Are Tiny Homes built from Sheds a Good Idea?
At least every other day, I see an ad for a tiny home or office that companies or individuals built from what used to be backyard “sheds”. Now, don’t get me wrong, I am all for repurposing buildings and materials, when they are done the right way! (In fact, I even repurposed a large metal workshop building into a 2 bed/1.5 bath “condo” for my parents. This one is on a concrete slab and for all intents and purposes, could have been built that way as a home). What are the advantages, and what are the cautions, of making a home from a shed? (Many great points adapted from Living in a Shed: 9 Things (2023) You Must Know):
The advantages to living in a tiny home are many, for example:
- Up-front cost is cheaper than a house
- Smaller utility bill
- Less square footage to clean
- Less impact on the environment
- Ability to live in nature or “off-grid” more easily
However, “sheds” are only a subset of tiny homes, specifically, tiny homes that started out as prefab backyard buildings. Let’s take a look at what could go wrong from making one of these into a habitation.
First of all, when considering whether to build out a shed as a home, you should check into local building codes. If you live within city limits, there are likely laws about what type of buildings can be built or placed on your property to become “habitations”. Plopping a shed down and running electricity to it for your teenager to live in could be a big problem whenever it’s noticed by the building inspectors! Moving it to the middle of a few acres in the country doesn’t normally pose these legal issues, but again, it’s best to check with your local building inspector! If it’s illegal to live in a shed, it may be legal to live in an ADU-an Accessory Dwelling Unit. For example, ADU’s in California are required to be at least the size of an efficiency unit (at least 150 sq. ft. livable space plus a bathroom), they must contain a kitchen, a bathroom, they must be built on a permanent foundation, and must be able to turn on/off the ADU utilities without entering the primary unit. (ADU vs Finished Shed Comparison)

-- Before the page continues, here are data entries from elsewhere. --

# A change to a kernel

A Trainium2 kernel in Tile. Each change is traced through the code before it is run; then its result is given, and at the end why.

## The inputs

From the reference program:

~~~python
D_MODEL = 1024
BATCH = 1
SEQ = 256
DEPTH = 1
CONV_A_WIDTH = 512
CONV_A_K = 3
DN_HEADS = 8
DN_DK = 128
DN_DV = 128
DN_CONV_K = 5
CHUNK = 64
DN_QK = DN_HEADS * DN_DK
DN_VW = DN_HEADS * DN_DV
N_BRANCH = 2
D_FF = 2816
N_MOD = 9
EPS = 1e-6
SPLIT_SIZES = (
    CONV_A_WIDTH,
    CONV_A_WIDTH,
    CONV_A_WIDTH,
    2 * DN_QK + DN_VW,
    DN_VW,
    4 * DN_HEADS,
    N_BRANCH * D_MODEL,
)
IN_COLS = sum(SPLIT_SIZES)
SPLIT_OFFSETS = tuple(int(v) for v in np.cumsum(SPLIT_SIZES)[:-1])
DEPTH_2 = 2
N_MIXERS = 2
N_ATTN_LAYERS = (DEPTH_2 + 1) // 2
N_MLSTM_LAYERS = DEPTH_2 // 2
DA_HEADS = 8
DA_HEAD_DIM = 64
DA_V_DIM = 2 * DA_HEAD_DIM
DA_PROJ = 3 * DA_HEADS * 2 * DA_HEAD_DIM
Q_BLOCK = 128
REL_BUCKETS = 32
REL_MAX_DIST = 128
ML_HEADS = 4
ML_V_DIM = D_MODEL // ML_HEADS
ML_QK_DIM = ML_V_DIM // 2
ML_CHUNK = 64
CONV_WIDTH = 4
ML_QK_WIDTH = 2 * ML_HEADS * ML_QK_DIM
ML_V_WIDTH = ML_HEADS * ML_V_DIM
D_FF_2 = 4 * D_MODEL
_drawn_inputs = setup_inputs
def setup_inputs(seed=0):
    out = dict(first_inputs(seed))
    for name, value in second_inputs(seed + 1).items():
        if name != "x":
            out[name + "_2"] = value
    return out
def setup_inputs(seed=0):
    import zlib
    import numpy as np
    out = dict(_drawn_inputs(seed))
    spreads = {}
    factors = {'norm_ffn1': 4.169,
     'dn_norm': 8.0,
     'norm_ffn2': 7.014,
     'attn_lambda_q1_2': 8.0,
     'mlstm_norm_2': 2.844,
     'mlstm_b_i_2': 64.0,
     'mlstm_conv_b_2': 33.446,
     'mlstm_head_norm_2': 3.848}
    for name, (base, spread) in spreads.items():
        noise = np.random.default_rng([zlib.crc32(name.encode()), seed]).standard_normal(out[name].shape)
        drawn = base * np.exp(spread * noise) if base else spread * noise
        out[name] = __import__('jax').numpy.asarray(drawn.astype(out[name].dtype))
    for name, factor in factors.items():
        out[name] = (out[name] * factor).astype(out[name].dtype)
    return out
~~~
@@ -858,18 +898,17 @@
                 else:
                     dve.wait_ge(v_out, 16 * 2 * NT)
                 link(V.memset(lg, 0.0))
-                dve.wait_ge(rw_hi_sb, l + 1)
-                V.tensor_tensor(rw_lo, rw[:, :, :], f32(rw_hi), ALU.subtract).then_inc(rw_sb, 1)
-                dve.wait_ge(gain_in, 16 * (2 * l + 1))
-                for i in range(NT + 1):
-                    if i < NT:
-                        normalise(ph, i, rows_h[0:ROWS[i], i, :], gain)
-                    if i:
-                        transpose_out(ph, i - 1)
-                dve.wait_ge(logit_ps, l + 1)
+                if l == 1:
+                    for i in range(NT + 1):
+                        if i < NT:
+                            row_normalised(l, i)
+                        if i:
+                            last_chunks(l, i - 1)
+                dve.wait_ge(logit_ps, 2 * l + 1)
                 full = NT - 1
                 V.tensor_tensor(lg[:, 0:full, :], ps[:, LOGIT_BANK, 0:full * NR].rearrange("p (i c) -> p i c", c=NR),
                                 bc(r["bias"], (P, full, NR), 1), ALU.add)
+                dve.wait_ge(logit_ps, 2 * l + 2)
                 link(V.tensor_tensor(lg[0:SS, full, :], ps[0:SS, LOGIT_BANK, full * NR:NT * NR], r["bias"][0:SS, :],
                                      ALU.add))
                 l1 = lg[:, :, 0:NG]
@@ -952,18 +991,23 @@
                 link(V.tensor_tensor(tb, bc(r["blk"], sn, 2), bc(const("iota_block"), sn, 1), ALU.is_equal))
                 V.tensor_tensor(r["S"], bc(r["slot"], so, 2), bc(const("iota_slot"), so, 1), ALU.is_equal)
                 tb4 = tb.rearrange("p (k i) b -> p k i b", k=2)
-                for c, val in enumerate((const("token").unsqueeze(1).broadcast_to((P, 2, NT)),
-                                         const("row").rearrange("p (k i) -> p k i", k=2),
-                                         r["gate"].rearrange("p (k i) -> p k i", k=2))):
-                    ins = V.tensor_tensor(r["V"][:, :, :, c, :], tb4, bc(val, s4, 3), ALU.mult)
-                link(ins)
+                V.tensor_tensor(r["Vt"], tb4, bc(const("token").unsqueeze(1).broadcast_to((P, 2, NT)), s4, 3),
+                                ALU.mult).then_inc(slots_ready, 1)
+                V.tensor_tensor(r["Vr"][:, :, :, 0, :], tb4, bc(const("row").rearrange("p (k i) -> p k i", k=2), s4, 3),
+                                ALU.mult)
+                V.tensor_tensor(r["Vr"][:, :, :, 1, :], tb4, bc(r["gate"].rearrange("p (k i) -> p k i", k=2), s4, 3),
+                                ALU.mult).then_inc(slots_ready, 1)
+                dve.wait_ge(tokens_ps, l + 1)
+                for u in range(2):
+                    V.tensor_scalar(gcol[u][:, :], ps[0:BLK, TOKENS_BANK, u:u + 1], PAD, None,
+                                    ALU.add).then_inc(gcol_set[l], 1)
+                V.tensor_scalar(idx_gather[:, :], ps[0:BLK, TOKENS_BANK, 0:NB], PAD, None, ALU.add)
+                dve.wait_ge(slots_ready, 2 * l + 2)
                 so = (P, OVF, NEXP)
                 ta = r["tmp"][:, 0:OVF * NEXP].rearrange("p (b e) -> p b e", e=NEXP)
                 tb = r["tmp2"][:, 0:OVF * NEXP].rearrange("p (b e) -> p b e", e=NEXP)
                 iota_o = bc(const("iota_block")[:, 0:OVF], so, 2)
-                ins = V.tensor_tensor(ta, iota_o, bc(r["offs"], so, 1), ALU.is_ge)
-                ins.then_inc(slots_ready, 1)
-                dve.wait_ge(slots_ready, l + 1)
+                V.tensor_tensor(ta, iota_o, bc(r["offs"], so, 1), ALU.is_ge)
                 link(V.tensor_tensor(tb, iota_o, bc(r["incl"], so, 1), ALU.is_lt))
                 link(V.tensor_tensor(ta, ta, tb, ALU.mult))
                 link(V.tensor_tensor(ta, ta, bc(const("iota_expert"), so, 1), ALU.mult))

Construction: This is the largest area of caution we see. Within this topic, we need to highlight:
- Off-gassing of toxic compounds from interior building materials. If the building was never meant for habitation (even as a chicken coop!), then it may contain building materials that are rated for “outdoor use only” which may give off dangerous pesticides/weatherization chemicals.
- Inferior flooring and framing techniques: We’ve seen them: sheds built to hold push lawnmowers and Christmas decorations may not hold up to daily living over a number of years. Holes or loose joints that develop inevitably allow pests to come in (they want to be cool/warm/fed too!).
- Inferior foundation: Setting a shed on a few cinder blocks is typically not sufficient for daily living and if the floor begins to sag, all kinds of structural issues (including leaks and mold) can ensue.
- Poor insulation: Typically, storage sheds only need to keep the paint from freezing, not keep a person comfortable, so insulation may not be optimal. This includes roof and floor insulation–yes, if your shed is not mounted to a slab foundation, it needs to be insulated!
- Improper sealing (which can cause moisture infiltration and mold growth): If siding is applied over the frame without an air or vapor barrier, it’s easy for moisture to condense inside the walls if they are heated for a living space, or similarly cooled during a hot summer. These steps in normal construction are what inspectors look for, for the safety of the homeowner and longevity of the building.
- Addition of water and sewage facilities warrants several considerations:
- Where is your water source and how will you deal with sewage? Sewage service is probably the biggest hurdle to overcome, as there are 3 options which may or may not be permitted in your locale: connection to the city’s sewer system, installing a septic tank, or installing a composting toilet.
- Plumbing in sinks, toilets, showers and drains also is done by code for a reason–leaks can cause serious mold and hygiene issues. It’s not a good idea to buy that shed if these appliances are added without proper spacing and materials by someone who knows plumbing code.
- Addition of power to the shed: Sometimes power service to a shed (50-100 amp service) is not what you would get for a normal home (200 amp service). Like the plumbing, wiring the shed for power should be done by someone who knows electrical code, so that it’s wired safely!
- Addition of HVAC to the shed: Sticking a “window unit” AC or space heater in the side of the shed may keep you cool or warm if it’s the right size, but without proper ventilation, you could build up CO2 and mold very quickly. CO2 is the product of insufficient ventilation, and face it, a shed is just a small, closed room unless proper ventilation is planned and built-in! The mold can result from simply living in that closed room, because along with CO2, every human exudes water vapor through their lungs and skin. If there are 2 people living there, the air quality will be even worse.
So far, it may sound like a major “NO” to use sheds as homes, but that’s just not true. If you’re allowed to use one in your locale, you can safely do so by starting from scratch (buying a bare-bones model) or buying one from a builder that knows good home construction. Then you can make sure that the construction, outfitting and customization will work for years to come without causing health issues. Let’s face it, home ownership is expensive, but saving on a tiny home just to live uncomfortably from lack of weatherization or get sick from mold is definitely not worth the savings. Therefore, planning is essential!